Dataset items

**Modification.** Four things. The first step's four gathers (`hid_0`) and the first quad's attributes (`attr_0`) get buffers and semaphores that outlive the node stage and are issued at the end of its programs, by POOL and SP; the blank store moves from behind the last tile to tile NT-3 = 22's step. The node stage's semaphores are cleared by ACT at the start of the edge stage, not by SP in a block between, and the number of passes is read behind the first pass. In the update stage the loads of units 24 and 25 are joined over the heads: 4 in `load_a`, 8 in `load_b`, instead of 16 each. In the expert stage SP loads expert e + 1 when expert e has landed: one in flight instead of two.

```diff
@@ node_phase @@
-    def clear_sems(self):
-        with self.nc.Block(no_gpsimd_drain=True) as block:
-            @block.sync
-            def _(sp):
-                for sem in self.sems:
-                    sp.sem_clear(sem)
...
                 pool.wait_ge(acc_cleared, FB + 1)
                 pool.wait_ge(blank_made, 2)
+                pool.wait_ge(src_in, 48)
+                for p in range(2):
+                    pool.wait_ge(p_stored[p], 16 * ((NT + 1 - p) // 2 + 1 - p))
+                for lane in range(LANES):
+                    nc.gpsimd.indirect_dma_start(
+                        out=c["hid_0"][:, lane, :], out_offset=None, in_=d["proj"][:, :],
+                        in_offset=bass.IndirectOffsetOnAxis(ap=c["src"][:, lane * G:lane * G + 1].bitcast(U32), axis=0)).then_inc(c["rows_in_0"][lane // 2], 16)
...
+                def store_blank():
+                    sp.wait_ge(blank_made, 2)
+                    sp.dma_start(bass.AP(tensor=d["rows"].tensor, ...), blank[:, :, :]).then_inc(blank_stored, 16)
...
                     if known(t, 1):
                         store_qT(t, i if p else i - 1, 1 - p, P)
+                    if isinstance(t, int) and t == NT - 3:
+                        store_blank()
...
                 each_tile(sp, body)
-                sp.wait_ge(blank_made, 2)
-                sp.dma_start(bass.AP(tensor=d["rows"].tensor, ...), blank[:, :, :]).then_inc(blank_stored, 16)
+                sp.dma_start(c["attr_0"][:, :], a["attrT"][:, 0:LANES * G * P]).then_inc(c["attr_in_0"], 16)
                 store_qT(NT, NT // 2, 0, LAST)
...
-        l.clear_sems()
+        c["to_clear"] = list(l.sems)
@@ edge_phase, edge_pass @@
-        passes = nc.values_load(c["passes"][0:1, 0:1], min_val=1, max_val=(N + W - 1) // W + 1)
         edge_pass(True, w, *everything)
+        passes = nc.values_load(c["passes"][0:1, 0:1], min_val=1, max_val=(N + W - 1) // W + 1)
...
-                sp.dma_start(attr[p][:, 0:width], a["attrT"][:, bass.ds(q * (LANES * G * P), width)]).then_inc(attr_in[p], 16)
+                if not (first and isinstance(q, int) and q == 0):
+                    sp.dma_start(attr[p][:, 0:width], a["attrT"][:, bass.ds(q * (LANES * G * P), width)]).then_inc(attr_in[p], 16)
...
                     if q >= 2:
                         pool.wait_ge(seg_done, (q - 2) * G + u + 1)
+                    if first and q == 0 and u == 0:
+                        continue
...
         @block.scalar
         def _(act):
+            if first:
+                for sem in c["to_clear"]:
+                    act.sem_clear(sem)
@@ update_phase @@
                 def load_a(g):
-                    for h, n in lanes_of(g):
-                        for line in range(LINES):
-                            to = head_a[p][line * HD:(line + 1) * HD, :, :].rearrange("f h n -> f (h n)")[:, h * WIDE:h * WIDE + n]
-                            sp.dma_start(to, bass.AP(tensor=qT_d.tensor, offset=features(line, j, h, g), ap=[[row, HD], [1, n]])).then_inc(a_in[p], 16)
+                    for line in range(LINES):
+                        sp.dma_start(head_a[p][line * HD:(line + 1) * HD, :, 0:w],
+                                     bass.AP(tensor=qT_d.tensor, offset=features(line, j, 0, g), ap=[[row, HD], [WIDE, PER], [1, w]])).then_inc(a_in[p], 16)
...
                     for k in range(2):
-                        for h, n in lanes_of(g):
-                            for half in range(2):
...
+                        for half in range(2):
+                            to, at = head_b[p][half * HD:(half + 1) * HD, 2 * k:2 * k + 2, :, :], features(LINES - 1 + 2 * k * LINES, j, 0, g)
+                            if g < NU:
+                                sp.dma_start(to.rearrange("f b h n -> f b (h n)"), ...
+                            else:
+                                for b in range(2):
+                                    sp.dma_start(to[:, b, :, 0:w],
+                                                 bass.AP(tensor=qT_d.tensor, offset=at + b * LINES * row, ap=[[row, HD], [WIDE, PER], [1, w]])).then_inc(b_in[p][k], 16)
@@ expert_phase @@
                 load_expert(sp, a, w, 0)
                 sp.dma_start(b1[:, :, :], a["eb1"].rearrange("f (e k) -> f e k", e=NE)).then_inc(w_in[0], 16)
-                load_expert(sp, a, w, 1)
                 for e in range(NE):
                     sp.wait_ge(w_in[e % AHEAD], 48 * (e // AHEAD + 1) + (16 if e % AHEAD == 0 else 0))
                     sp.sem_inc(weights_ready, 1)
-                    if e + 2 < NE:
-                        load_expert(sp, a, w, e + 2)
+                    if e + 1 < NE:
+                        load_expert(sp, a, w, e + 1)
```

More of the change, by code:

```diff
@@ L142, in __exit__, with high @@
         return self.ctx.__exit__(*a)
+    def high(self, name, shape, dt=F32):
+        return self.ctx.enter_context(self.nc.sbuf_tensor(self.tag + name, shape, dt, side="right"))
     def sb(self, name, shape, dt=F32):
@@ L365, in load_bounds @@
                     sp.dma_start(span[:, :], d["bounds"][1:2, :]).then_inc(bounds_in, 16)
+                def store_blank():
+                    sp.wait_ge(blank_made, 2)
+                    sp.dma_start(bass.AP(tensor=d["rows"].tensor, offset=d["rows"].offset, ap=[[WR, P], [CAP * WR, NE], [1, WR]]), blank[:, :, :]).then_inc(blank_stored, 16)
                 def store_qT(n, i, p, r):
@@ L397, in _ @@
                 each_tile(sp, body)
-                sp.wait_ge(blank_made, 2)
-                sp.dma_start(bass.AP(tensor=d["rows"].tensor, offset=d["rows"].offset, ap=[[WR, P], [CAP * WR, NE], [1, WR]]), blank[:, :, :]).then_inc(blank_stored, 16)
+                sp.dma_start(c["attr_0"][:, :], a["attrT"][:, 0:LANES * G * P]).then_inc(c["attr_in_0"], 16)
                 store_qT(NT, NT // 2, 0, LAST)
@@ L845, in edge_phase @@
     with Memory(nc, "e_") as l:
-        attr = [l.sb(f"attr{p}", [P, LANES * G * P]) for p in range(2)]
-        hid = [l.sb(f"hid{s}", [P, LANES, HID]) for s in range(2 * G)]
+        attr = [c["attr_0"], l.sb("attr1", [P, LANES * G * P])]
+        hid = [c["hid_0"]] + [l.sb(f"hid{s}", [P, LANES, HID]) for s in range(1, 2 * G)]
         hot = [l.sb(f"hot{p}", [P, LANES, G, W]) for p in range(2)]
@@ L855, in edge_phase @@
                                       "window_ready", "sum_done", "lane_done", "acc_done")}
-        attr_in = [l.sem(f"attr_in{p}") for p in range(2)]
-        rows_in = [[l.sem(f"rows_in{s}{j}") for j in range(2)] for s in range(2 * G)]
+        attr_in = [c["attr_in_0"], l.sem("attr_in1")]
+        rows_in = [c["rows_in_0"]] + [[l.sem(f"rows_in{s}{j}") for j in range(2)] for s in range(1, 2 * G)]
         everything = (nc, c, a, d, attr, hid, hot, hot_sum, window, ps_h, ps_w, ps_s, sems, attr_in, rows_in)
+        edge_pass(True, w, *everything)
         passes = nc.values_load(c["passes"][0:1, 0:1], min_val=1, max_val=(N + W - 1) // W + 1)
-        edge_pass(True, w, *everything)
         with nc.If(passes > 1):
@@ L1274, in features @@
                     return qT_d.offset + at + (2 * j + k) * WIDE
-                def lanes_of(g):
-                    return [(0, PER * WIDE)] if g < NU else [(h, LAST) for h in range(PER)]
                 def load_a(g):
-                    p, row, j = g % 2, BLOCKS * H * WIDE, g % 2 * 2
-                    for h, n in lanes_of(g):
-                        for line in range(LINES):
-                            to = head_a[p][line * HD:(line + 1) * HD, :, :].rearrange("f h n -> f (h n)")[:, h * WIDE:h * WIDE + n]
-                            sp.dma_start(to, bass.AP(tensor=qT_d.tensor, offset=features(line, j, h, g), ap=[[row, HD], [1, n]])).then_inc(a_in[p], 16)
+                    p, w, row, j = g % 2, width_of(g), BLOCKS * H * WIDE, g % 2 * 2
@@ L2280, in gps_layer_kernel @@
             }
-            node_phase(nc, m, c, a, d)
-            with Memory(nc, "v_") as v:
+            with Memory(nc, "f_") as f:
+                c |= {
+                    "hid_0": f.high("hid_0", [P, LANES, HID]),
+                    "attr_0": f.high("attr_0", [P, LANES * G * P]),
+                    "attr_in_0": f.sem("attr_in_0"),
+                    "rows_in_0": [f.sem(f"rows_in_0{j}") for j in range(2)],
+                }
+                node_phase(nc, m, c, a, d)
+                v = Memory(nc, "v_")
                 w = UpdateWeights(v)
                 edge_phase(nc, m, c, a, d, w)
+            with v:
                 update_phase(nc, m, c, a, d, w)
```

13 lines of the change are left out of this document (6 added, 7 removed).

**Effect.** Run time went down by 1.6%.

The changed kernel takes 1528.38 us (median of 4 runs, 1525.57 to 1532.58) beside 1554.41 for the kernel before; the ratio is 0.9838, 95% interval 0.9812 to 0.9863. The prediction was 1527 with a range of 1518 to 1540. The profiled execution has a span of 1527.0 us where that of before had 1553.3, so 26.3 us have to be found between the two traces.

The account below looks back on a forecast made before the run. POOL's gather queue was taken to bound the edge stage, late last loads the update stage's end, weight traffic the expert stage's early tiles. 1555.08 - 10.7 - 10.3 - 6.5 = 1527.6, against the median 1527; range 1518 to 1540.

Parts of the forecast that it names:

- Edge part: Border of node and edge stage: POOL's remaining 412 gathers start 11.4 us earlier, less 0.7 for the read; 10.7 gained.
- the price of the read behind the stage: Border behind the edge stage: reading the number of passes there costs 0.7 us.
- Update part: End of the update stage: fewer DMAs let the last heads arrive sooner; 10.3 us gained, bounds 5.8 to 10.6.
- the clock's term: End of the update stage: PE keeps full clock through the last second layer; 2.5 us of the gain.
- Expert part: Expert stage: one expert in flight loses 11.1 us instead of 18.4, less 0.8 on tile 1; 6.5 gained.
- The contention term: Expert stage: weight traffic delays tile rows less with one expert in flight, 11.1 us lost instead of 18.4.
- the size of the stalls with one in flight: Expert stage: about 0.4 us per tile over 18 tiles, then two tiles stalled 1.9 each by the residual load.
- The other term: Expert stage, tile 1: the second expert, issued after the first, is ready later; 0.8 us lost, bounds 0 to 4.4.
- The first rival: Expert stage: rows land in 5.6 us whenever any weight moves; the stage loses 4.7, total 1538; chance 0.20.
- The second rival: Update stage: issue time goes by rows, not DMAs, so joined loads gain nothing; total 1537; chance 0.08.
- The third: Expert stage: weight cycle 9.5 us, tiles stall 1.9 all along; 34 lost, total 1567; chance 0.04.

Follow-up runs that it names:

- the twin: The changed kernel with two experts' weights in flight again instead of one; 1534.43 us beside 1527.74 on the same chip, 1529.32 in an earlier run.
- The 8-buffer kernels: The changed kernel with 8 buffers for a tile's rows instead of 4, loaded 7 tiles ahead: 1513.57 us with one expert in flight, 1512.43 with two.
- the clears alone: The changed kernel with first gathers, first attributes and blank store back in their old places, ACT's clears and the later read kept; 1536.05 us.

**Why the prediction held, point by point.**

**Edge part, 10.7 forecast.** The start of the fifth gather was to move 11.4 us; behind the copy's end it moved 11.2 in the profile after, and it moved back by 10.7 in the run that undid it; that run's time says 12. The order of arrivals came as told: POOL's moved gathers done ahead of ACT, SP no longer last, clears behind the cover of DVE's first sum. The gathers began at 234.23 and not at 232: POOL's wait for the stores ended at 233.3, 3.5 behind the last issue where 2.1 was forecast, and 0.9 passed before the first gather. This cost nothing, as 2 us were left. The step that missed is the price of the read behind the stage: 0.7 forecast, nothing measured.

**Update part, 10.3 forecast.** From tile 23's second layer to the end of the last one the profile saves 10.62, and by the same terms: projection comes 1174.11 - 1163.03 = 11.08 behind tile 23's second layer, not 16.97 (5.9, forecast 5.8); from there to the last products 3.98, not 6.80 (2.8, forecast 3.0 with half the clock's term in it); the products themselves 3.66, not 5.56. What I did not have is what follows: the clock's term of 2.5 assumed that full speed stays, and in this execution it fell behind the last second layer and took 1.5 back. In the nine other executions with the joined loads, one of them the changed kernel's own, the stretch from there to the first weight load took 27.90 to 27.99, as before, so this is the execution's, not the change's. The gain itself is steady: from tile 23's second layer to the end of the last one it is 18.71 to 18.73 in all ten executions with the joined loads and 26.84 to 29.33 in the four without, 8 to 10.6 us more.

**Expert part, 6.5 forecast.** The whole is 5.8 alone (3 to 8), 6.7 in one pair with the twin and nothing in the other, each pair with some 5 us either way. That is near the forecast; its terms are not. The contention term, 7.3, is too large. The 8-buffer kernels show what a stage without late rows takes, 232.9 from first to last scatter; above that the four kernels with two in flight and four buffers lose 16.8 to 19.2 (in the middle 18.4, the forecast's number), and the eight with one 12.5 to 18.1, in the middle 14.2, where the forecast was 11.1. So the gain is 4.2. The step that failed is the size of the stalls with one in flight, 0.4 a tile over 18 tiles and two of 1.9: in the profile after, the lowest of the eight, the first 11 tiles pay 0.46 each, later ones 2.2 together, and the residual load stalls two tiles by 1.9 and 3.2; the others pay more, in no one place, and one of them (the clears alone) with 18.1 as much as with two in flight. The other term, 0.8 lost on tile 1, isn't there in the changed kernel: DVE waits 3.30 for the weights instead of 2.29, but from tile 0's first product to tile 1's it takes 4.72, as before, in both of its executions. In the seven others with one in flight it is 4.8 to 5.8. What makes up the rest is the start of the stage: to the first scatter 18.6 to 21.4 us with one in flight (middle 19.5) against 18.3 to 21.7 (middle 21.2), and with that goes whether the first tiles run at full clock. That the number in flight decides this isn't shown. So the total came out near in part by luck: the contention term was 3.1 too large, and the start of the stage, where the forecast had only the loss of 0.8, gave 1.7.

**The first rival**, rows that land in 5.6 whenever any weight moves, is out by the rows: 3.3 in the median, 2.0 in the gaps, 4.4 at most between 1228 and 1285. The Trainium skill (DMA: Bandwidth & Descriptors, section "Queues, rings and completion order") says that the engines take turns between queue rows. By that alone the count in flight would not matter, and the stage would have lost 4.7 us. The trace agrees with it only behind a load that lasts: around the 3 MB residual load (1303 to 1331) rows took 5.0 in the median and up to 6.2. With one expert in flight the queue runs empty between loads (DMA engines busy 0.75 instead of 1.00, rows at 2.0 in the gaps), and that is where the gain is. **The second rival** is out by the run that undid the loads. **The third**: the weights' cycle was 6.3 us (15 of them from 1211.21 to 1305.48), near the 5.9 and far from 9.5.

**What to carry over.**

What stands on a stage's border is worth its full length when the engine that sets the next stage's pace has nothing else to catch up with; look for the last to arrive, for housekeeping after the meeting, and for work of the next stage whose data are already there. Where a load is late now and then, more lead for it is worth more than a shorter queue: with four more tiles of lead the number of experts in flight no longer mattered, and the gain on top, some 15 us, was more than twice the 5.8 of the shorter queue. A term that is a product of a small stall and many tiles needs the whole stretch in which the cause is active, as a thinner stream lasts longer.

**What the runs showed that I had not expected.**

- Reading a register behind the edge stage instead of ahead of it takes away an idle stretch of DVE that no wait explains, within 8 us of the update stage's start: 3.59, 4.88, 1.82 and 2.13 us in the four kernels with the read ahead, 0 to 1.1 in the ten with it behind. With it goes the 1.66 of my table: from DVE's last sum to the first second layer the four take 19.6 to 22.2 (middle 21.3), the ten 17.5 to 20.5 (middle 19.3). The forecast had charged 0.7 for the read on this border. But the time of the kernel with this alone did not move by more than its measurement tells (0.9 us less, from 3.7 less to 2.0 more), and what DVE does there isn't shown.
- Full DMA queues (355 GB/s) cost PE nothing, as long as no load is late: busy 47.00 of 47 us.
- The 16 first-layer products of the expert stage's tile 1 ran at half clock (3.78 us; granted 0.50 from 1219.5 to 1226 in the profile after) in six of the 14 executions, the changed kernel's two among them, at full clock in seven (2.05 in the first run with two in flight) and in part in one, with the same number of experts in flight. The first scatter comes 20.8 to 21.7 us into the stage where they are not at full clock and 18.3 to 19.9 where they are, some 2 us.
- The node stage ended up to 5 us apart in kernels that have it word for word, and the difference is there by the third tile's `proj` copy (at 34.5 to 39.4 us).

WHAT THE TASK ASKS: Please, from the entries above, set down exactly the lines from the one containing "- The first" through the one containing "- The 8-buffer", and only those.

RESPONSE:
- The first rival: Expert stage: rows land in 5.6 us whenever any weight moves; the stage loses 4.7, total 1538; chance 0.20.
- The second rival: Update stage: issue time goes by rows, not DMAs, so joined loads gain nothing; total 1537; chance 0.08.
- The third: Expert stage: weight cycle 9.5 us, tiles stall 1.9 all along; 34 lost, total 1567; chance 0.04.

Follow-up runs that it names:

- the twin: The changed kernel with two experts' weights in flight again instead of one; 1534.43 us beside 1527.74 on the same chip, 1529.32 in an earlier run.
- The 8-buffer kernels: The changed kernel with 8 buffers for a tile's rows instead of 4, loaded 7 tiles ahead: 1513.57 us with one expert in flight, 1512.43 with two.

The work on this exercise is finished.